Dr Bhargava did, however, explain that preliminary data for Covaxin had been generated from ”animal studies, small animals and large animals” and that there is efficacy data from Phase 1 and Phase 2 trials which have showcased ”a tremendous amount of immunogenicity and safety data.”
The other drug which has been cleared today is the Oxford/AstraZeneca vaccine being manufactured by the Serum Institute of India.
”Pfizer, Moderna and Astra-Zeneca-Oxford – these are the only three vaccines which have proven to work,” said Adar Poonawalla, the chief of Pune-based Serum Institute. ”Everything else has proven to be safe – just like water is safe. But the efficacy — to know how well a vaccine works — 70%, 90%, 80% – has only been proven in these three vaccines.”
In a statement this evening, Chairman and Managing Director of Bharat Biotech Dr Krishna Ella said, “COVAXIN has generated excellent safety data with robust immune responses to multiple viral proteins that persist.”
“The Phase III human clinical trials of COVAXIN began mid-November, targeted to be done in “26,000” volunteers across India, this is India’s first and only Phase III efficacy study for a COVID-19 vaccine, and the largest phase III efficacy trial ever conducted for any vaccine in India. COVAXIN has been evaluated in approximately 1000 subjects in Phase I and Phase II clinical trials, with promising safety and immunogenicity results, with acceptance in international peer reviewed scientific journals,” read the statement from Bharat Biotech.
The two vaccines that got approval today could be rolled out within a week, though the health ministry has to take the final call, Dr Bhargava said. The government is yet to announce a date for the vaccine launch.
Asked when the rollout will happen, he said it should happen very soon.
“Both these companies have been stockpiling. Both these companies have been getting their bottling done… It (the vaccination) had a dry run recently.
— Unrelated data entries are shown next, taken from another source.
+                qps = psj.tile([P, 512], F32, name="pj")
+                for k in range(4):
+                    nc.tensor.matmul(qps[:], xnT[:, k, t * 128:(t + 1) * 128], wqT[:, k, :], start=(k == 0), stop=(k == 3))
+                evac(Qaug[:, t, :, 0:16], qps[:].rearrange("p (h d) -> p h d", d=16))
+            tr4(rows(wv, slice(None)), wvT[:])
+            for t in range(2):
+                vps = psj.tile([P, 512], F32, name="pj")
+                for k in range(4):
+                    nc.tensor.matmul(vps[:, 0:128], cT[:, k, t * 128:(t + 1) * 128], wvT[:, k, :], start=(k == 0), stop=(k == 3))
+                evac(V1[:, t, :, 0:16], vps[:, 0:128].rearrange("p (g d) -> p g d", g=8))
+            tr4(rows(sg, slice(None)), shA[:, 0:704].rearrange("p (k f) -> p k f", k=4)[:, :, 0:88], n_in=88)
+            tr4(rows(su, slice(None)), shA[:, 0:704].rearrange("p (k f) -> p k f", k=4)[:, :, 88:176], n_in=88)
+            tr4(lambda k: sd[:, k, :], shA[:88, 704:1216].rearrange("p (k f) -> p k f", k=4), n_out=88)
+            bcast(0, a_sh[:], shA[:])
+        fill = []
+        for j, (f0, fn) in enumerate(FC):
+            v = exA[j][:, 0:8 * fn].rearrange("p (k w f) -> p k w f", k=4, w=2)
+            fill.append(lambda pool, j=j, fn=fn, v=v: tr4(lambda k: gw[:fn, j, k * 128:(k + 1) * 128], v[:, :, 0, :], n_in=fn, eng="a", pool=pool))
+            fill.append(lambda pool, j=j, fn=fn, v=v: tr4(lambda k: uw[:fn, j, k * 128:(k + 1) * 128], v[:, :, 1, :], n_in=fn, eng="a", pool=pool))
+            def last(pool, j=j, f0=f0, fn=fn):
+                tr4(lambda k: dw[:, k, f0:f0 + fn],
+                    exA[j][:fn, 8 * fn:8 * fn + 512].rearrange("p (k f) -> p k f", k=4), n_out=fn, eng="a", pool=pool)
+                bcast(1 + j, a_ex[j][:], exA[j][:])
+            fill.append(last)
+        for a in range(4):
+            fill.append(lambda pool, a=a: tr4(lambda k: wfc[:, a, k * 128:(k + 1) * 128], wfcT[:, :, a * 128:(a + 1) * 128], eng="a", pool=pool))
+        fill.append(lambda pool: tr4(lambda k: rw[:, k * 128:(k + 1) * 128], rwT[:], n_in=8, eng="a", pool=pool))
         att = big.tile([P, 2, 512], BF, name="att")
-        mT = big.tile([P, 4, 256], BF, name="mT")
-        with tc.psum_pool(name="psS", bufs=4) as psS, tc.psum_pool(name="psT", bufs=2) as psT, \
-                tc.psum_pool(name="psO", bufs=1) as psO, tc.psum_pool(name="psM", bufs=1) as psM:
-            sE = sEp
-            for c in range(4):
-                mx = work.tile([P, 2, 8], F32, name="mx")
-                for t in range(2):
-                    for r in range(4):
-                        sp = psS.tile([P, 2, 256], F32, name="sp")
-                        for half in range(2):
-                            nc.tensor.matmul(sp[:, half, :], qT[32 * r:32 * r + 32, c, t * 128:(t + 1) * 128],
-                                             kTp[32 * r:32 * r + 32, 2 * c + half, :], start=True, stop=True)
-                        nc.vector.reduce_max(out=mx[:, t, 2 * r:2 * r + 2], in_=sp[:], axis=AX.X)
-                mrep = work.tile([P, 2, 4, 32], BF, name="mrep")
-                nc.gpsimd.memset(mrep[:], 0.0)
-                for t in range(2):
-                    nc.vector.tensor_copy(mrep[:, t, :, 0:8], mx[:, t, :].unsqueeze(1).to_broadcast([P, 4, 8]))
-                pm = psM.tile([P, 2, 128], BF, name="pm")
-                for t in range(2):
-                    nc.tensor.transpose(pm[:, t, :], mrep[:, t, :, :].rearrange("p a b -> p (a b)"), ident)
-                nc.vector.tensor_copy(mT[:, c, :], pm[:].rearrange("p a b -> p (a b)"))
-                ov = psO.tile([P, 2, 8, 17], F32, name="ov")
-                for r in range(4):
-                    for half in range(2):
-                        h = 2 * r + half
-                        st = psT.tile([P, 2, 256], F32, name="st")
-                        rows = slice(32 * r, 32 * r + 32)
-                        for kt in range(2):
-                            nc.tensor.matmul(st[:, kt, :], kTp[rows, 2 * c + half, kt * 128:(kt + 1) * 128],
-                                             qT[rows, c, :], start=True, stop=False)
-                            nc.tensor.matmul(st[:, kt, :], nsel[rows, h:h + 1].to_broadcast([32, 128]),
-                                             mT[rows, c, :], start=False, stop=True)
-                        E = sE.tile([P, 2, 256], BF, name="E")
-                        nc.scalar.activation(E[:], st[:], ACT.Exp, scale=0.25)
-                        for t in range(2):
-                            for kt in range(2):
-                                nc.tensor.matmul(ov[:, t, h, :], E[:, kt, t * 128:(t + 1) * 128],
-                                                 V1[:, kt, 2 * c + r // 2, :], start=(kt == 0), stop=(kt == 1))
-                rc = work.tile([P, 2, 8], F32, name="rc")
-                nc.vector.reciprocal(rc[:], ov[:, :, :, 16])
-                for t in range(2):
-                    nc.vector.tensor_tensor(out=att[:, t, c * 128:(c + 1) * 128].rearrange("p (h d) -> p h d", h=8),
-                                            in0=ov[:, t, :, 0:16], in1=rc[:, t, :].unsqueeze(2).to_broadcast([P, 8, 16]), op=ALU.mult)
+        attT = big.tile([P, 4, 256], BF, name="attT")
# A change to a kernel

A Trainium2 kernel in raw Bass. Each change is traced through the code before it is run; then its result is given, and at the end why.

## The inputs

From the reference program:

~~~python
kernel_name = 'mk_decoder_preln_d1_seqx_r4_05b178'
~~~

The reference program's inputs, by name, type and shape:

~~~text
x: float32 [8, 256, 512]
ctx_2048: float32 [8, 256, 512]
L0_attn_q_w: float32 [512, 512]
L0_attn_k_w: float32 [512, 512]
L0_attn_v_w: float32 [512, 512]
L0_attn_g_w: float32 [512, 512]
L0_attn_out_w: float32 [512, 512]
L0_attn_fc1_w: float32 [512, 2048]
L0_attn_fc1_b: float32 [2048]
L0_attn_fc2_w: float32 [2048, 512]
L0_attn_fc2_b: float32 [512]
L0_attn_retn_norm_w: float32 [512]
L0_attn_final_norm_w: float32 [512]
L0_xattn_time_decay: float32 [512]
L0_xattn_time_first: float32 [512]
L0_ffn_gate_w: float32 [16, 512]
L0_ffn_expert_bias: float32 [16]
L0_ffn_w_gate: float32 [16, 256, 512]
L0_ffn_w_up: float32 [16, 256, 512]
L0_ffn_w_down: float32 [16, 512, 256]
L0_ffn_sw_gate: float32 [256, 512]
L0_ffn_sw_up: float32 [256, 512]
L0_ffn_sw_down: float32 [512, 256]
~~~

So from that perspective we are ready to roll it out very, very soon,” Mr Bhargava told NDTV.
Pressed for an exact date, he said, “The Health Ministry will be in the best position to comment on the exact date… but I think within a week we should be able to definitely start rolling it out”.
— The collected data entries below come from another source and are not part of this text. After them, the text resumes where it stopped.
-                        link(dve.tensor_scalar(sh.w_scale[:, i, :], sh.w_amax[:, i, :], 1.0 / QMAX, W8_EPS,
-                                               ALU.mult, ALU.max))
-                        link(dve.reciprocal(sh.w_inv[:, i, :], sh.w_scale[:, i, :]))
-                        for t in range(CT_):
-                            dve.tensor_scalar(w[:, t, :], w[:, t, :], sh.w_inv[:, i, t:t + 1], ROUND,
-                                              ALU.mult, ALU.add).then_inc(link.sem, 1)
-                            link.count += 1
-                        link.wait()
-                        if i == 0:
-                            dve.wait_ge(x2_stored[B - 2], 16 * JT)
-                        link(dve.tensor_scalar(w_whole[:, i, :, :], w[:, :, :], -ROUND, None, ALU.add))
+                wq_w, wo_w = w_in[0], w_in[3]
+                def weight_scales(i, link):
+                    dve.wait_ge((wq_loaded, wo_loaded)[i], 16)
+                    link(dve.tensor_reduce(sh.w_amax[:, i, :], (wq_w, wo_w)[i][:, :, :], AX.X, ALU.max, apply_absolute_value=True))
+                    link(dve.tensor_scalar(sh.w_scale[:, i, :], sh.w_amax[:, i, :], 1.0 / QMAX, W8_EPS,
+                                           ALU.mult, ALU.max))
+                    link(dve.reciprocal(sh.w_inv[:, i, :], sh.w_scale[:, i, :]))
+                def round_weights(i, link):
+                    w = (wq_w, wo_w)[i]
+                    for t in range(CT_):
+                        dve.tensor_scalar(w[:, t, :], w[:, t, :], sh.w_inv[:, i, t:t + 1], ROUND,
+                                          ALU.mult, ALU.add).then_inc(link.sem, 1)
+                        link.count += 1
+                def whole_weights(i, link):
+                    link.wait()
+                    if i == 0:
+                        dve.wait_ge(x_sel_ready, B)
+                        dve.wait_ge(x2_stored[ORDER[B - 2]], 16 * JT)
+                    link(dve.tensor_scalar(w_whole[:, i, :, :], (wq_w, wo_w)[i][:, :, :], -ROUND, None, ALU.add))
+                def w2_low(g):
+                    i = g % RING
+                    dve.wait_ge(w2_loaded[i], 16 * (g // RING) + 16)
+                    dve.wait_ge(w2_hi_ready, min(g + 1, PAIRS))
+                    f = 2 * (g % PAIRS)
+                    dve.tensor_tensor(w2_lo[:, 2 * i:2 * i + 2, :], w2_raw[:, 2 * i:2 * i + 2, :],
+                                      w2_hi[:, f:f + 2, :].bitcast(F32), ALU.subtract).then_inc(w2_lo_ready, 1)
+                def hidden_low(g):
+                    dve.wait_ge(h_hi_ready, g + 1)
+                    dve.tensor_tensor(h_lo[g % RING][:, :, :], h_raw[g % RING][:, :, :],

Mr Bhargava said the government has taken a “pro-active and pre-emptive approach” with the UK variant of the virus — believed to be 70 per cent more infectious — surfacing in the country.
Dr Randeep Guleria, the chief of Delhi’s All-India Institute of Medical Sciences, suggested that for the next few weeks, the Serum Institute vaccine that will be the main vaccine and Bharat Biotech will remain as “backup for emergency use”.